Shineteck Inc. seeks a Senior Data Engineer in Mechanicsburg, PA
Shineteck Inc. seeks a Senior Data Engineer in Mechanicsburg, PA to establishes database management
systems, standards, guidelines, and quality assurance for database deliverables, such as conceptual
design, logical database, capacity planning, external data interface specification, data loading plan, data
maintenance plan and security policy. Documents and communicates database design. Evaluates and
installs database management systems. Codes complex programs and derives logical processes on
technical platforms. Builds windows, screens, and reports. Assists in the design of user interface and
business application prototypes. Participates in quality assurance and develops test application code in
client server environment. Provides expertise in devising, negotiating, and defending the tables and fields
provided in the database. Adapts business requirements, developed by modeling/development staff and
systems engineers, and develops the data, database specifications, and table and element attributes for
an application. At more experienced levels, helps to develop an understanding of client's original data and
storage mechanisms. Determines appropriateness of data for storage and optimum storage organization.

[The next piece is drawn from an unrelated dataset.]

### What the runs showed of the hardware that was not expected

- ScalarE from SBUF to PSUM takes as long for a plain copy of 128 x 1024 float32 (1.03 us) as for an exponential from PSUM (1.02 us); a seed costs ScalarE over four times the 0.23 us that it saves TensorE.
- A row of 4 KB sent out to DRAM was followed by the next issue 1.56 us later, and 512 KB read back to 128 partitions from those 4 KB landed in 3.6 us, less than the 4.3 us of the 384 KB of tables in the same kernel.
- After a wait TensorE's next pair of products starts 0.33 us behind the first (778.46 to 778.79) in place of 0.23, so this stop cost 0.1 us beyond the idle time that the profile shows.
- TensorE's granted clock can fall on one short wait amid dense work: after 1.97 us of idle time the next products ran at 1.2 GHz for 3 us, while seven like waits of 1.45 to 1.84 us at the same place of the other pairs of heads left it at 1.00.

Determines how tables relate to each other and how fields interact within the tables for a relational model.
Developing Spark RDD transformations, actions, and Data Frame's, case classes, Datasets for the
required input data and performed the data transformations using Spark-Core. Migrate Data pipelines
Orchestration from self-hosted Airflow environment to Kubernetes based Managed Airflow Platform. Use
various DML and DDL commands like Select, Insert, Update, Sub Queries, Inner Joins, Outer Joins,
Union, Advanced SQL etc. for the Data retrieval and manipulation. Automate nightly build to run quality
control using Python with BOTO3 library to make sure pipeline does not fail which reduces the effort by
70%. Create AWS Lambda, EC2 instances provisioning on AWS environment and implemented security
groups, administered Amazon VPC's. On demand secure EMR cluster launcher with custom spark submit
steps using S3 Event, SNS, KMS and Lambda function. Use AWS EMR to transform and move large
amounts of data into and out of other AWS data stores and databases, such as Amazon Simple Storage
Service (Amazon S3), DynamoDB and Redshift. Create monitors, alarms, notifications and logs for
Lambda functions, Glue Jobs, EC2 hosts using CloudWatch and used AWS Glue for the data
transformation, validate and data cleansing. Handle different file formats conversion like CSV, XML,
JSON and loaded them into S3 which are queried from Athena. Write Custom AWS Lambda functions to
filter raw data from Kinesis Streams and put into S3 Buckets for Spark to read. Configure step functions
to orchestrate the multiple EMR tasks for data processing. Use Amazon MSK (Managed Streaming for
Kafka) as a distributed stream processing platform throughout application to process real time data. Work
on building Tableau worksheets, Dashboards for reporting by connecting to customer specific Redshift
Data Mart.
Travel: Must be willing to travel and relocate to unanticipated client locations in the U.S.
Job Requirements: Must possess a Master’s Degree in Computer Science, Engineering, or a related
field. Must also possess experience with Hadoop, Hive, Oozie, Spark, Shell, HBase, Kakfa, Scala,
Python, Elasticsearch, Splunk and JIRA.